**INFORMATION GIVEN**
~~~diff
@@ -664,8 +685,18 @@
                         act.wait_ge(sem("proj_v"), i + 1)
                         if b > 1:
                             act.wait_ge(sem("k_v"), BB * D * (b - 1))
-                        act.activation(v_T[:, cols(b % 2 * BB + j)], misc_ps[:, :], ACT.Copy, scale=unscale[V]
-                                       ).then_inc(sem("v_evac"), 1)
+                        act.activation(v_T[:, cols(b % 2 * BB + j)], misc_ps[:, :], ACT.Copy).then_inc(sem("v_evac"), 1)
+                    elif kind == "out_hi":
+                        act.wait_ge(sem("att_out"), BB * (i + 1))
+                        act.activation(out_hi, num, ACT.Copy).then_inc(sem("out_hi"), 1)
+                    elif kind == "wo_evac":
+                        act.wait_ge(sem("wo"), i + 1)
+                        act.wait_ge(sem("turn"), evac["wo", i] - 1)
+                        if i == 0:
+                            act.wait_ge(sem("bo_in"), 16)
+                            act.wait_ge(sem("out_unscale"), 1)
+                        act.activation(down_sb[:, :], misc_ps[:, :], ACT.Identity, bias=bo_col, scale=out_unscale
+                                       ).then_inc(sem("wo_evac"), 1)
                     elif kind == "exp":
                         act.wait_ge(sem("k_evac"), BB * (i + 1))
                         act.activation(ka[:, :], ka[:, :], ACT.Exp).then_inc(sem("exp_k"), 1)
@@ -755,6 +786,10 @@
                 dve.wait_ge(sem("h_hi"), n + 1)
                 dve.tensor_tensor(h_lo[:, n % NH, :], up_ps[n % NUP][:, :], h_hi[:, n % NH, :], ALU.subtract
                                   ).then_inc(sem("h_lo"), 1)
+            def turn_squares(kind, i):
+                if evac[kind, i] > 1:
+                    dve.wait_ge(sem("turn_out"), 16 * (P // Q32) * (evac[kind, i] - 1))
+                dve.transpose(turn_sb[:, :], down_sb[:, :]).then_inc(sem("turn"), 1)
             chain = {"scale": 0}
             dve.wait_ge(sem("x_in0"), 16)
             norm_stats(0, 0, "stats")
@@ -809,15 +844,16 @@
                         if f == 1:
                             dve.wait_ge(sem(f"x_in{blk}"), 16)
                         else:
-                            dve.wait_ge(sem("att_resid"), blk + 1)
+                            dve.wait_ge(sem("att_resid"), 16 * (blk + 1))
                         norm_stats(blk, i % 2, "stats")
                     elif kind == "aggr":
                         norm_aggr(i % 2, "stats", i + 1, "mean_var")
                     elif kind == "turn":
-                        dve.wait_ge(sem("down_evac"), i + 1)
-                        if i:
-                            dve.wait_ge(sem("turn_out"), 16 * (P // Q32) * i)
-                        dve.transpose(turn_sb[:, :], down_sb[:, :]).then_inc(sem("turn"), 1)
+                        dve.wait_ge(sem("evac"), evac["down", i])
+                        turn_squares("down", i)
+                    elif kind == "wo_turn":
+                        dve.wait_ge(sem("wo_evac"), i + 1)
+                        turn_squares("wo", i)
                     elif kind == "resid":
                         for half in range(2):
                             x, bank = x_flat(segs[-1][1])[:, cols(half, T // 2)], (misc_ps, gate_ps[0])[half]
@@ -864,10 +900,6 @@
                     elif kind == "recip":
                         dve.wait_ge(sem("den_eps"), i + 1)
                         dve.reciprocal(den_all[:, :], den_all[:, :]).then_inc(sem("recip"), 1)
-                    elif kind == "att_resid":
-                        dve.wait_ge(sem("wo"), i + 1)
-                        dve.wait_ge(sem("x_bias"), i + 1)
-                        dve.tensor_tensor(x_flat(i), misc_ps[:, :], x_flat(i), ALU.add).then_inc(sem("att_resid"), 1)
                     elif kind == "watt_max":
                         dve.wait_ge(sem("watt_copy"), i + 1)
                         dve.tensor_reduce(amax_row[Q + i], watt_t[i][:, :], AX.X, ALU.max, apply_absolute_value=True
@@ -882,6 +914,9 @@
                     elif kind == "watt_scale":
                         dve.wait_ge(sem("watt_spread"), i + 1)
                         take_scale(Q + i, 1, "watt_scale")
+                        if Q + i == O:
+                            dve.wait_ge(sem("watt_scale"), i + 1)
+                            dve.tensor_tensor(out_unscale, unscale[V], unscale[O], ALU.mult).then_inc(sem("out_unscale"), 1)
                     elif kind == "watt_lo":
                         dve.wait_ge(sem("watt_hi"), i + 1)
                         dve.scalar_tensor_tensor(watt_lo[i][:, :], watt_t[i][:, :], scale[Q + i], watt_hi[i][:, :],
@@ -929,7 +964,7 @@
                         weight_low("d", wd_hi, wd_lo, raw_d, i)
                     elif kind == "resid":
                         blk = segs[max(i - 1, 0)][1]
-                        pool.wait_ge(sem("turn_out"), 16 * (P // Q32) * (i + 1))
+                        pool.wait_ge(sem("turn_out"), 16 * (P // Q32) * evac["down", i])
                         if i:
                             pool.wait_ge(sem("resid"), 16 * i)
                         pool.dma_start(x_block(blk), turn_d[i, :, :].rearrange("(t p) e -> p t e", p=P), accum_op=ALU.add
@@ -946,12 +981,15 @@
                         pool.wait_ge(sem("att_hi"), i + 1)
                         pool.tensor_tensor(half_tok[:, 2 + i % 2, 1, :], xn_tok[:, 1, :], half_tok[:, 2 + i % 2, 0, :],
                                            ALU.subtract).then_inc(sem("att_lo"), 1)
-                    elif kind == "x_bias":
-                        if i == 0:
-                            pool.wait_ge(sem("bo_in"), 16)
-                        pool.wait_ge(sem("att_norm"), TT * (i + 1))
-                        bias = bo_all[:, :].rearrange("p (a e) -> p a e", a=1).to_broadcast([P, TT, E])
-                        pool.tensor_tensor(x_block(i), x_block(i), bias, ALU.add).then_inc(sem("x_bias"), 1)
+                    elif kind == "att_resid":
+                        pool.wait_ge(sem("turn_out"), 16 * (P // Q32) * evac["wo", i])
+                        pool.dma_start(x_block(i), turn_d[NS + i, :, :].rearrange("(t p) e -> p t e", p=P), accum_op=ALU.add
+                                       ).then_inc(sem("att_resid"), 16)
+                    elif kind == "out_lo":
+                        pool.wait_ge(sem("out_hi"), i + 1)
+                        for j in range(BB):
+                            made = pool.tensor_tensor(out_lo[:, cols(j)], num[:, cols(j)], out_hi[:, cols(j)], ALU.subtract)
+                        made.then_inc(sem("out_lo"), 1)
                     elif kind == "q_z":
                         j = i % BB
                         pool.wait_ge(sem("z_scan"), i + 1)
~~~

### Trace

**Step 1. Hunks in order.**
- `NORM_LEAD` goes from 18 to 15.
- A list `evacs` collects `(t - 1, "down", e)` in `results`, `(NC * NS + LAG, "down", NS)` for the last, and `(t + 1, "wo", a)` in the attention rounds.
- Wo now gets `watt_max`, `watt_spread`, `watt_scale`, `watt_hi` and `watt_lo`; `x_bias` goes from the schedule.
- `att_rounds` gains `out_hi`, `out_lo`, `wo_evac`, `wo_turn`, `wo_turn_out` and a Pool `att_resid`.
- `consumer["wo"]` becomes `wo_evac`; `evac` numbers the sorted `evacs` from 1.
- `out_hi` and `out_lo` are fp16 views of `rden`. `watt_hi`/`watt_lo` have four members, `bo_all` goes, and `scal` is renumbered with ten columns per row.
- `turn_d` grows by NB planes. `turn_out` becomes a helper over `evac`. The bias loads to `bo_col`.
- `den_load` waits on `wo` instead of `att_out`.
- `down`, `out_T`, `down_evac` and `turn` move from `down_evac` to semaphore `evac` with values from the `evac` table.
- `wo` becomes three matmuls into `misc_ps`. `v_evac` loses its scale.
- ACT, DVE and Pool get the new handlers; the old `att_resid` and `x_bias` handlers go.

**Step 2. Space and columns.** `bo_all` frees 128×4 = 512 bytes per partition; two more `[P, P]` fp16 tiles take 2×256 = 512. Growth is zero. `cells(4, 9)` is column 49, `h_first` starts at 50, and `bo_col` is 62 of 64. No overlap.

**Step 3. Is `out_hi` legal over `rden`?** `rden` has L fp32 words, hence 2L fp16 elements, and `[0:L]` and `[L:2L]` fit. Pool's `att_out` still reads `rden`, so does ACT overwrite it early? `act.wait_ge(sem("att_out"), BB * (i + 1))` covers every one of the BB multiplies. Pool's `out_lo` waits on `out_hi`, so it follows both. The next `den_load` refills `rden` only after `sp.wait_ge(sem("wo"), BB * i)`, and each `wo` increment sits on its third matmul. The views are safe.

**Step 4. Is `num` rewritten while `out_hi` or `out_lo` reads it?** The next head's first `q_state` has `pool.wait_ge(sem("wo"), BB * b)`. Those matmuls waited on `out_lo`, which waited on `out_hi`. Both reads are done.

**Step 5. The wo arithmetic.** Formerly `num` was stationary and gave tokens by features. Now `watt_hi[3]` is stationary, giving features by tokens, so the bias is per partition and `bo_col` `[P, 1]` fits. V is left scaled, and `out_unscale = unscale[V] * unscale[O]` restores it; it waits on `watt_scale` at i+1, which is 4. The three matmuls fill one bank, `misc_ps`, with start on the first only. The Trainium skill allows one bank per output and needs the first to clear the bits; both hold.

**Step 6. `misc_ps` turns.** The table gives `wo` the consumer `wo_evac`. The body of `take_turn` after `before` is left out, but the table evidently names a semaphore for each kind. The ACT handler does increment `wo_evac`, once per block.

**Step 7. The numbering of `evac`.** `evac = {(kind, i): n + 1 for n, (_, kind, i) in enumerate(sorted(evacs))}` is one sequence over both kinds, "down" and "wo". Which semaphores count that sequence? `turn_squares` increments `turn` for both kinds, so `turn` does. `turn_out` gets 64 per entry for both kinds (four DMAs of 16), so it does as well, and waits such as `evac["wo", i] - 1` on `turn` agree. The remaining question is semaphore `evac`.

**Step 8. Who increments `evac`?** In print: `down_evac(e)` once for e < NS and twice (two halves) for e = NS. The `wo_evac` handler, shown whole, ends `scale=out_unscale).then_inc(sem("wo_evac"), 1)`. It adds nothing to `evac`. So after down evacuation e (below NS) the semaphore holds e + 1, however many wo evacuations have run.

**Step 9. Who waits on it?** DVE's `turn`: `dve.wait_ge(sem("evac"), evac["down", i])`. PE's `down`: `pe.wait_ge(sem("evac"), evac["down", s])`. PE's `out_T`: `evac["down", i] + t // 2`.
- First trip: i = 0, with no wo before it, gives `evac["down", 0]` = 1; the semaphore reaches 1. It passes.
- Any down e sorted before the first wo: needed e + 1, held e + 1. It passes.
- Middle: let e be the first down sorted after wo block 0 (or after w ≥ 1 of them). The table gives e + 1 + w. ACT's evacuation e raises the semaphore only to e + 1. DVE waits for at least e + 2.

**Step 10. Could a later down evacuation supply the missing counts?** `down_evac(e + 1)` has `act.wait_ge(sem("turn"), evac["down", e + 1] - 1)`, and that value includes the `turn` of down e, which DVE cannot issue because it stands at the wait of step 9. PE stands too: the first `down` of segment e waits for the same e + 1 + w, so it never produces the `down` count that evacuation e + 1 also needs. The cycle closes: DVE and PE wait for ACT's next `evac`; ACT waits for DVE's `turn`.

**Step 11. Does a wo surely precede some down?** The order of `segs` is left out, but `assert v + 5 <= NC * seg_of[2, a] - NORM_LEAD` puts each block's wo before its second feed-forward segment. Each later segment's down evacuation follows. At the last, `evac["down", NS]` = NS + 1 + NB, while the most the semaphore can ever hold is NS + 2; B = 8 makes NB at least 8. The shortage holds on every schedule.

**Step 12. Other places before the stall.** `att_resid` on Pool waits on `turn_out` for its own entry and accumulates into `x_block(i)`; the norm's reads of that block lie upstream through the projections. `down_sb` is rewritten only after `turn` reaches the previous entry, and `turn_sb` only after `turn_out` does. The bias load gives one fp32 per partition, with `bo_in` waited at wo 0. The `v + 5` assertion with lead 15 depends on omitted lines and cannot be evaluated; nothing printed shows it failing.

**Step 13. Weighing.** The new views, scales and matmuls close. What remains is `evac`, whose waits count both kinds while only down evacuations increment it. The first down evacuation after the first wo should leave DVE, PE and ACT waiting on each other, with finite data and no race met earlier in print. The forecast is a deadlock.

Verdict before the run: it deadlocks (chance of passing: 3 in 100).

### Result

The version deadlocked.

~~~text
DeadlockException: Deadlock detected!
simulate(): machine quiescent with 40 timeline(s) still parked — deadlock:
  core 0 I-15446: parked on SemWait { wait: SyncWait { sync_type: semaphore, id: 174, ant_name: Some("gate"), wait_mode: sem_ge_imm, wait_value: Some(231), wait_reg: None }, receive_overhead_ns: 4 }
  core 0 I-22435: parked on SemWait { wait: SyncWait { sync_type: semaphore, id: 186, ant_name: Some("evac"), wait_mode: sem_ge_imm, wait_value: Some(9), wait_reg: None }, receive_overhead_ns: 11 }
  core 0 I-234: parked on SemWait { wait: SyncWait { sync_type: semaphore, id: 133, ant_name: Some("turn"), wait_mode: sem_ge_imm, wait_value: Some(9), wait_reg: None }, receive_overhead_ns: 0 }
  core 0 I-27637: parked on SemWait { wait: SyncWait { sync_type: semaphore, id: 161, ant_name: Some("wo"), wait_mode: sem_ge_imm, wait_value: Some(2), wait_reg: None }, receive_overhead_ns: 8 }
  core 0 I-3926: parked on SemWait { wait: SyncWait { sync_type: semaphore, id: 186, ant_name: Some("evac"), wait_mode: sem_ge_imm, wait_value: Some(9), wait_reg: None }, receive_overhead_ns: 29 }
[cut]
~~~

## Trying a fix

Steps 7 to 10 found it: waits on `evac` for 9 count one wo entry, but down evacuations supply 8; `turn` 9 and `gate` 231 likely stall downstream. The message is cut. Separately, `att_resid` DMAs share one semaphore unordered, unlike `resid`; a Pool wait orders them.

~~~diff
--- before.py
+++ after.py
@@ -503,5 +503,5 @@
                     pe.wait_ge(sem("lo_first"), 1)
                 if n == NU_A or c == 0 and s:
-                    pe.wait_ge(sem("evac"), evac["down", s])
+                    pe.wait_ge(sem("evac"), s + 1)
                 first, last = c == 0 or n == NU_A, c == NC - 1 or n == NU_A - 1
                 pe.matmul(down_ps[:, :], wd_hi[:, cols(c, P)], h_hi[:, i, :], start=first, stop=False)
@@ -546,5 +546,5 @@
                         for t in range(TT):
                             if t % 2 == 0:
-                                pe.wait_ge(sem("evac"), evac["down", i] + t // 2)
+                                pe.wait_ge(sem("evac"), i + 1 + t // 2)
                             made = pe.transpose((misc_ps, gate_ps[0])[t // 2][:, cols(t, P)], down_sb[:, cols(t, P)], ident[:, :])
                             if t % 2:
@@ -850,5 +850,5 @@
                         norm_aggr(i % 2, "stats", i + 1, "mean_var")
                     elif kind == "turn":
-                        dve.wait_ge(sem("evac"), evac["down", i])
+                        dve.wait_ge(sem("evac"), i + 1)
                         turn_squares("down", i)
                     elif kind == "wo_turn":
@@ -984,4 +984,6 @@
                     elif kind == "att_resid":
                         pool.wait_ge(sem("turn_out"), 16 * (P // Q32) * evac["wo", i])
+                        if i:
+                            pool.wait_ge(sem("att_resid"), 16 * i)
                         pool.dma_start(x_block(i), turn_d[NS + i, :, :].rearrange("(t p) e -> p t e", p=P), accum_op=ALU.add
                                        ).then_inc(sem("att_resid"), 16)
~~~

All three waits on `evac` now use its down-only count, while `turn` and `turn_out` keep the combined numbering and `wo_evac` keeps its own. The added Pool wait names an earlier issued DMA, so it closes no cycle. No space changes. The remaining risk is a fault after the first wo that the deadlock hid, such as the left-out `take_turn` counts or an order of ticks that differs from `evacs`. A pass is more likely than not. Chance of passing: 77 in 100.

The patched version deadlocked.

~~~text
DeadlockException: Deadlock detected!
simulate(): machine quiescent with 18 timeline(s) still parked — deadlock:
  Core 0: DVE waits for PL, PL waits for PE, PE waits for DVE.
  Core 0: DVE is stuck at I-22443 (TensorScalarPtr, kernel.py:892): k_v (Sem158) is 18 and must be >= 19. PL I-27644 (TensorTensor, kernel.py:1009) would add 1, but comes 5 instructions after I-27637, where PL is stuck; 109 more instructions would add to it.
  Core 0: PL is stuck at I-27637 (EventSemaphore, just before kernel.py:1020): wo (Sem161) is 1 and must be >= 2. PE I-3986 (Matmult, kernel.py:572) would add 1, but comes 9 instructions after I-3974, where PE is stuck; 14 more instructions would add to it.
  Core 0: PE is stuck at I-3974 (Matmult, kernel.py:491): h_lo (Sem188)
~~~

**WORK ORDER**
I'd like the lines above from the one with "columns per row." up to and including the one with "64. No overlap." copied exactly, with no other lines.

**EXPECTED ANSWER**
- `out_hi` and `out_lo` are fp16 views of `rden`. `watt_hi`/`watt_lo` have four members, `bo_all` goes, and `scal` is renumbered with ten columns per row.
- `turn_d` grows by NB planes. `turn_out` becomes a helper over `evac`. The bias loads to `bo_col`.
- `den_load` waits on `wo` instead of `att_out`.
- `down`, `out_T`, `down_evac` and `turn` move from `down_evac` to semaphore `evac` with values from the `evac` table.
- `wo` becomes three matmuls into `misc_ps`. `v_evac` loses its scale.
- ACT, DVE and Pool get the new handlers; the old `att_resid` and `x_bias` handlers go.

**Step 2. Space and columns.** `bo_all` frees 128×4 = 512 bytes per partition; two more `[P, P]` fp16 tiles take 2×256 = 512. Growth is zero. `cells(4, 9)` is column 49, `h_first` starts at 50, and `bo_col` is 62 of 64. No overlap.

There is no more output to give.